By Clea Benson Nov 14, 2014 3:28 PM CT 16 Comments Email Print
(Corrects executive’s name in 8th paragraph.)


Mel Watt, director of the Federal Housing Finance Agency, has set off a political tempest.

The cause: 3-percent down mortgages.

Watt, who oversees Fannie Mae and Freddie Mac, unveiled his plan in late October to allow the companies to back mortgages with down payments as low as 3 percent. Republican lawmakers and some industry executives are lambasting the change as an irresponsible opening of the credit floodgates.

The blowback shows the pressure Watt faces in his effort to expand homeownership six years after defaults on subprime loans set off the financial crisis. Watt said low down-payment loans are a safe way to help families with healthy incomes and meager savings buy homes. Jeb Hensarling, chairman of the House Financial Services Committee, said Watt’s plan is a return to the policies that caused the housing crash.

Watt’s proposal is “an invitation by government for industry to return to slipshod and dangerous practices that caused the mortgage meltdown in the first place and wrecked our economy,” Hensarling said in a statement last week. The initiative “must be rejected.”

Fannie Mae (FNMA) and Freddie Mac, which purchase about two-thirds of new home loans and package them into bonds, currently allow down payments as low as 5 percent.
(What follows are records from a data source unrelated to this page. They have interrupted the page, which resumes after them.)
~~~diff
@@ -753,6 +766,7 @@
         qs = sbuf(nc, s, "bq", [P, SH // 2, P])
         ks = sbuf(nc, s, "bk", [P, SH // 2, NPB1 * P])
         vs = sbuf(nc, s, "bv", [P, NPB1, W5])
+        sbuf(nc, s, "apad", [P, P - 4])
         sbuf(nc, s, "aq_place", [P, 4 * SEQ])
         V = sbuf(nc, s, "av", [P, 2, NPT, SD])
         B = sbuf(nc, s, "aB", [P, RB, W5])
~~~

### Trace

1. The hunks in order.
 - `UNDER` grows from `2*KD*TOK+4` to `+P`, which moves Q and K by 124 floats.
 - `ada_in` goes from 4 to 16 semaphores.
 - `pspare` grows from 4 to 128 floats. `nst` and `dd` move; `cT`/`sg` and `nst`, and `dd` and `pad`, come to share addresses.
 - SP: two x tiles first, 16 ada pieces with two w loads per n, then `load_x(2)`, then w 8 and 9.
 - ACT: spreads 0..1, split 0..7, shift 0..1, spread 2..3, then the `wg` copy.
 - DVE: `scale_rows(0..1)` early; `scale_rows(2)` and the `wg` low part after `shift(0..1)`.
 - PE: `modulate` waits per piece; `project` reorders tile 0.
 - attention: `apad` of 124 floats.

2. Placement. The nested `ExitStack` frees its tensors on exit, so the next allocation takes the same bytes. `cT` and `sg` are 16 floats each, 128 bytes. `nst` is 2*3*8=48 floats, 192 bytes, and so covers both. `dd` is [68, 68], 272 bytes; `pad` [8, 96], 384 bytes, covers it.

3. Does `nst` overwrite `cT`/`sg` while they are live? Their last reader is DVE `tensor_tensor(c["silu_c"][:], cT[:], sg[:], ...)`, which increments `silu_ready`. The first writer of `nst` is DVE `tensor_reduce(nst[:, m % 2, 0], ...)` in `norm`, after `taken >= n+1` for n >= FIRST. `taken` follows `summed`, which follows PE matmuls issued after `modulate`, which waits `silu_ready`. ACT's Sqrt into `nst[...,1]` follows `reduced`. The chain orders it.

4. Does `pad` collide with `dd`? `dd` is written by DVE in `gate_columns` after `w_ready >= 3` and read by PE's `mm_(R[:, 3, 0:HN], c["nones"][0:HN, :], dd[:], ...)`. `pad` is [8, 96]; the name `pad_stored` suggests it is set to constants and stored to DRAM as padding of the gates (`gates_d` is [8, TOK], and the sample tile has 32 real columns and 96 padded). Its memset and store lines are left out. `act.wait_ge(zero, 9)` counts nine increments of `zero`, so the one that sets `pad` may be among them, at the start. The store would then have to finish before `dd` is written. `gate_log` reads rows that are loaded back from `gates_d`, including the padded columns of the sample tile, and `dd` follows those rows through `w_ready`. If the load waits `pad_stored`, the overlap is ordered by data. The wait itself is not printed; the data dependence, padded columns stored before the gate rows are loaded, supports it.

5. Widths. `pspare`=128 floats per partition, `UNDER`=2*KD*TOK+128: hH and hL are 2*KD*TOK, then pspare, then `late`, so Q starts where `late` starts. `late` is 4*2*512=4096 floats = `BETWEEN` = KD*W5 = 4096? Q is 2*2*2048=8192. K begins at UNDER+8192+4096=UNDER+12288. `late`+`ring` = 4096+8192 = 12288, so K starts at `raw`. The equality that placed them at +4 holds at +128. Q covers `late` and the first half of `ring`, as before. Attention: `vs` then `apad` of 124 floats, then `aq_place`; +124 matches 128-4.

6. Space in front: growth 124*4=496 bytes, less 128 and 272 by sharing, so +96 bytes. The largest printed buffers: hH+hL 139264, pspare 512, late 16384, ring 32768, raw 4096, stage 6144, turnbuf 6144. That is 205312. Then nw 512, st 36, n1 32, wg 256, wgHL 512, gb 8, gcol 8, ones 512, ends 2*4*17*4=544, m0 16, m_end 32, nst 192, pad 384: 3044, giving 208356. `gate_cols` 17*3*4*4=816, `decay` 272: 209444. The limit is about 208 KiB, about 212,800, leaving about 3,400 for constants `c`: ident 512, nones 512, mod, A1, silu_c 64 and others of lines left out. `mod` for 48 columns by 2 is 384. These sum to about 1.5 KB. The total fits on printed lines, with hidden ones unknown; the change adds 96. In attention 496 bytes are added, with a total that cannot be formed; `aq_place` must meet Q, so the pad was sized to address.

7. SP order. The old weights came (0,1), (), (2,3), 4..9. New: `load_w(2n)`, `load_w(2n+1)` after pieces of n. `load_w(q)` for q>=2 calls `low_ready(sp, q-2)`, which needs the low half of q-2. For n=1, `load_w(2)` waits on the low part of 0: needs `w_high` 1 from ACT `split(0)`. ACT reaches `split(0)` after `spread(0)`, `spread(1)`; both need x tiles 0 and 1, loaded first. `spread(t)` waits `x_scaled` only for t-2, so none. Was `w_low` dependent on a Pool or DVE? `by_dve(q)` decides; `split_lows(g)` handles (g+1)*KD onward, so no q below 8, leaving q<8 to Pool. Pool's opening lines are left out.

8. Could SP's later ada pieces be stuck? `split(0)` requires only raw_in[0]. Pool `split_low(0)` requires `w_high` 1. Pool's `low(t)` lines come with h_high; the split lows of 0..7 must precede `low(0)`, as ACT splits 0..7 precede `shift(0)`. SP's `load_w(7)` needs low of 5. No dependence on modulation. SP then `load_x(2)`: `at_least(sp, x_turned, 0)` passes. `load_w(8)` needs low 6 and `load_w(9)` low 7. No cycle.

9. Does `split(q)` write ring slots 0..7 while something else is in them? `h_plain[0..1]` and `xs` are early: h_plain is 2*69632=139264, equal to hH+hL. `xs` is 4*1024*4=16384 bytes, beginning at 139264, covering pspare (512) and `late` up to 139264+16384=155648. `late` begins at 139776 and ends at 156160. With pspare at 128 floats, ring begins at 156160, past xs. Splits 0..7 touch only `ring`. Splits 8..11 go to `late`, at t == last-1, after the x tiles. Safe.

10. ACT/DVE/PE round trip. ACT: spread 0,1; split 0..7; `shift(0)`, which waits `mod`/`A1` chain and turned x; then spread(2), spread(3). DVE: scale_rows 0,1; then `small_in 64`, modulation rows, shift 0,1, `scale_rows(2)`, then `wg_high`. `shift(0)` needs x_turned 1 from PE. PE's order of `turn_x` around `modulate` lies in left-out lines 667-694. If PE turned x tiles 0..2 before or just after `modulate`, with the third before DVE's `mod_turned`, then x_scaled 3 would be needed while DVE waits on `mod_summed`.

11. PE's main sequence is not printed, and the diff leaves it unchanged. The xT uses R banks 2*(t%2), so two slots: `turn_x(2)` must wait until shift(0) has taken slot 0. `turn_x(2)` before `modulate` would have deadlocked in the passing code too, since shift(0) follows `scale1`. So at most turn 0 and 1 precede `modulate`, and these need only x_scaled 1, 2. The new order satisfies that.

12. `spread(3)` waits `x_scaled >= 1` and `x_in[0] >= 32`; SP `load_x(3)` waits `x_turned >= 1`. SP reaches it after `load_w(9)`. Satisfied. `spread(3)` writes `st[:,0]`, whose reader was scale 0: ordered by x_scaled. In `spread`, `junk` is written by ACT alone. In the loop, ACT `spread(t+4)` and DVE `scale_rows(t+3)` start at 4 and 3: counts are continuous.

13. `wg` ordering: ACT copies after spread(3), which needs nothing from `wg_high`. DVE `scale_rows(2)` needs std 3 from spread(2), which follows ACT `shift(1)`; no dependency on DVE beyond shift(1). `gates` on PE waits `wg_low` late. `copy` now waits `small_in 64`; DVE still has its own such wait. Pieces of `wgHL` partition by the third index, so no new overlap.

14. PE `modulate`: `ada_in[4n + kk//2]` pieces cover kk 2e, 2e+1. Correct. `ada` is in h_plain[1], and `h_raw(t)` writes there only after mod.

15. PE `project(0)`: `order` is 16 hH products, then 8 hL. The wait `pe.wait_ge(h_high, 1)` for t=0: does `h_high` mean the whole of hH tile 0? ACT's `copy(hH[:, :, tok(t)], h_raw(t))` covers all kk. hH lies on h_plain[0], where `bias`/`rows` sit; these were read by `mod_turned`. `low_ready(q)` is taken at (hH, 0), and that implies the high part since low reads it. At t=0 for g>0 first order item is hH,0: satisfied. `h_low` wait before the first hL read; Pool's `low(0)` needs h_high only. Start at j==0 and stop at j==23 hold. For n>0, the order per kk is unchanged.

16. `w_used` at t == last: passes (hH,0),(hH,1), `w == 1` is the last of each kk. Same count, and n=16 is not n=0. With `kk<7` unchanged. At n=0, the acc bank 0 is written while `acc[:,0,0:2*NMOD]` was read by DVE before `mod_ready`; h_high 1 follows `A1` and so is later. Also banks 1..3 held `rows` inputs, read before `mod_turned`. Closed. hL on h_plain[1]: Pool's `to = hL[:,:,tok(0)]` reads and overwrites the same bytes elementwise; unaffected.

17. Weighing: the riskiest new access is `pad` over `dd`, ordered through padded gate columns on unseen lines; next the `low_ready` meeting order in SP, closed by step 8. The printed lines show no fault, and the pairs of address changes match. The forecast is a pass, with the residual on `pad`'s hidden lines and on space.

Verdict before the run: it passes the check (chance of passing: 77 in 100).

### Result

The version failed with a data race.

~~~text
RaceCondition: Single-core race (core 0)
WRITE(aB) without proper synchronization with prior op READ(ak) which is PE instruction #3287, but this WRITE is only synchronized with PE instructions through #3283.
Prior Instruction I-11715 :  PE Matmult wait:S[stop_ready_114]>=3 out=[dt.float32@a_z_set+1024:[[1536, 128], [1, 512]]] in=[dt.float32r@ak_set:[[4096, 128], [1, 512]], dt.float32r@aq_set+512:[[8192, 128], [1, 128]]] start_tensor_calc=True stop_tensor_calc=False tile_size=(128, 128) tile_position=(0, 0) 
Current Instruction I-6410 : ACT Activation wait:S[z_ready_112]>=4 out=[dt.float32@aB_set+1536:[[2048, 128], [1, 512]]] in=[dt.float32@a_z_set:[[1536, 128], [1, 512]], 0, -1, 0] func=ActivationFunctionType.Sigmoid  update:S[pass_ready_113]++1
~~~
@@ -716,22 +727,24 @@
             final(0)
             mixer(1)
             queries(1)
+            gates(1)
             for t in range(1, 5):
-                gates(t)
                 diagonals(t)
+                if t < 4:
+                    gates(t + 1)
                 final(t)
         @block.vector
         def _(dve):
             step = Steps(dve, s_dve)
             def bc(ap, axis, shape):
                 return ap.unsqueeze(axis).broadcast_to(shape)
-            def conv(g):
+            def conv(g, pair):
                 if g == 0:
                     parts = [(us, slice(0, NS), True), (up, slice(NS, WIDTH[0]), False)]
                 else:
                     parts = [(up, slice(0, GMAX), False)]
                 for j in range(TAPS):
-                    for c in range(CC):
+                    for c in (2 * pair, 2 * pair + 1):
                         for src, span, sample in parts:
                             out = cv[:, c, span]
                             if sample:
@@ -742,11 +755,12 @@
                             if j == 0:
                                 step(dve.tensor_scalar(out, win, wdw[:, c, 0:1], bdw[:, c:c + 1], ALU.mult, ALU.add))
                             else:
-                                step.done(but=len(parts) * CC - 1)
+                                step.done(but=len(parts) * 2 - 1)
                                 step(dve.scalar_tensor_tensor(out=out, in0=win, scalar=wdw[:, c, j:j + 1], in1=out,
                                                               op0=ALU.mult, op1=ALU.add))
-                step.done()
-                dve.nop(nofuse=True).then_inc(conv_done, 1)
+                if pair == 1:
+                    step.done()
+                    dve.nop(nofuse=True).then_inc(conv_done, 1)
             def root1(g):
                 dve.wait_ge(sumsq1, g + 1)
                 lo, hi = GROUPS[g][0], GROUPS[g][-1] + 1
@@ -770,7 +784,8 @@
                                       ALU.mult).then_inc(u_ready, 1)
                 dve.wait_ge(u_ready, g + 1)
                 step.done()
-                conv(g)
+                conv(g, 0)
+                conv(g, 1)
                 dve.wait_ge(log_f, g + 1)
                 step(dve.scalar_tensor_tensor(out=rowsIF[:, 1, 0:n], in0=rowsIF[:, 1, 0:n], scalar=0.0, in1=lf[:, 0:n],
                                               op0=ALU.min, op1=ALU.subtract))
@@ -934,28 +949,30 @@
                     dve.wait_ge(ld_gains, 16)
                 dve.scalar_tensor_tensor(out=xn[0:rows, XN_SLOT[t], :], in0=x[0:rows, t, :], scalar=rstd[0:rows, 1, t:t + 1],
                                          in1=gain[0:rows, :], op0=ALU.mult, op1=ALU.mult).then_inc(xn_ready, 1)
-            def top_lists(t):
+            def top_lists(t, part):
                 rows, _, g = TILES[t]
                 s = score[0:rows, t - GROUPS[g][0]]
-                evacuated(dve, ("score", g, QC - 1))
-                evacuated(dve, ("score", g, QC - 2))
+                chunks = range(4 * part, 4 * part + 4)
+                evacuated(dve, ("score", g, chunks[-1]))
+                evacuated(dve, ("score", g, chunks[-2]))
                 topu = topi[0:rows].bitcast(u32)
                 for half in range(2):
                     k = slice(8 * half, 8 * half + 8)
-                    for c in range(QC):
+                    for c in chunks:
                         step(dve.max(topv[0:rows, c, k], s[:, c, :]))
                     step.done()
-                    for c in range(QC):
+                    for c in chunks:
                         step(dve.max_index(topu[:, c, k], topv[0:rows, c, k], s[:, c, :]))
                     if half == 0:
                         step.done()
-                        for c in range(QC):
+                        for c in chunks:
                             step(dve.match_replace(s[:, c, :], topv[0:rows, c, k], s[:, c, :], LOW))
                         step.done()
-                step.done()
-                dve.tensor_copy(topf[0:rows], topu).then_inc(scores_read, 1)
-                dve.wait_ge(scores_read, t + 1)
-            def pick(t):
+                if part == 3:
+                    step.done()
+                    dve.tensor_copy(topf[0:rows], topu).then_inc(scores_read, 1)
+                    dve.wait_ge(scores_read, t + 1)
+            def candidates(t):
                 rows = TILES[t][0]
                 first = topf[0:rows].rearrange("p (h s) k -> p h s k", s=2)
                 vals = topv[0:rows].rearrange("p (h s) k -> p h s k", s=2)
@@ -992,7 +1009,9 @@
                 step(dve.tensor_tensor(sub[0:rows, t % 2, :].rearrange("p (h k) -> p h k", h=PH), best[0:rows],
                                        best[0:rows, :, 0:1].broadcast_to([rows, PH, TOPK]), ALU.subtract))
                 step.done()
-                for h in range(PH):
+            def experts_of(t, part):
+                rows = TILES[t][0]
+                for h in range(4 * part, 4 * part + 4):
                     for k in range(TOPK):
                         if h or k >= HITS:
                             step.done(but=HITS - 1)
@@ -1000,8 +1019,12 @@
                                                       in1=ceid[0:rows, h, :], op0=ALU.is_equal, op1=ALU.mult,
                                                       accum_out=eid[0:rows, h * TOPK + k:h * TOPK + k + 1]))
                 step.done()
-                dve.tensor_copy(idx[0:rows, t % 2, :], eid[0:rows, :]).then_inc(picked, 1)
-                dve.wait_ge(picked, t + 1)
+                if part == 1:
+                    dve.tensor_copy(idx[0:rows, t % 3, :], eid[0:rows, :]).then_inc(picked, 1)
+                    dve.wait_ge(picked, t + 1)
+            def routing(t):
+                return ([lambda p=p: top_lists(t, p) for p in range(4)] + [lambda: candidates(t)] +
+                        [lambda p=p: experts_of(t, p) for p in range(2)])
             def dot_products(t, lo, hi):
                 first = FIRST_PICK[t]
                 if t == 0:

Fannie Mae accepted 3 percent down as recently as last November before increasing the requirement as part of a tightening of its underwriting standards. Taxpayers bailed out the two companies in 2008.

Ah, here it is!
http://www.forbes.com/sites/markgreene/2014/12/09/3-down-conventional-loans-are-here-for-real/
Last week I shared that this was coming but that no announcement had been made. Well here it is, officially announced on Monday, 12/08/2014 and effectively online over the weekend of 12/13/2014; Fannie Mae will offer 97% LTV financing to help home buyers who would otherwise qualify for a mortgage but may not have the resources for a larger down payment.

I read the FannieMae press release and the official Selling Guide Announcement SEL-2014-15 to see if either was signed by Santa Claus, but they were not. First time homebuyers can now in fact put as little as 3% down and get conventional financing (no longer confined to the FHA only box). There are no prohibitive restrictions; in fact if two people are buying a home, only one of them need be a first time buyer. Standard FannieMae underwriting guidelines and standard PMI coverage and costs apply. This is a significant mortgage financing event and should bring more first time buyers into the active home buyers’ pool.

I would expect to see mortgage and real estate people waiving the 3% down payment banner in all of the parades and in all of the advertising media in the months to come.
 
JollyRoger, you're completely wrong. Republicans, by definition, cannot mess with the budget. They always manage it responsibly. And spending taxpayers' money is clearly a wrong thing to do, and Republicans, therefore, can't be doing it.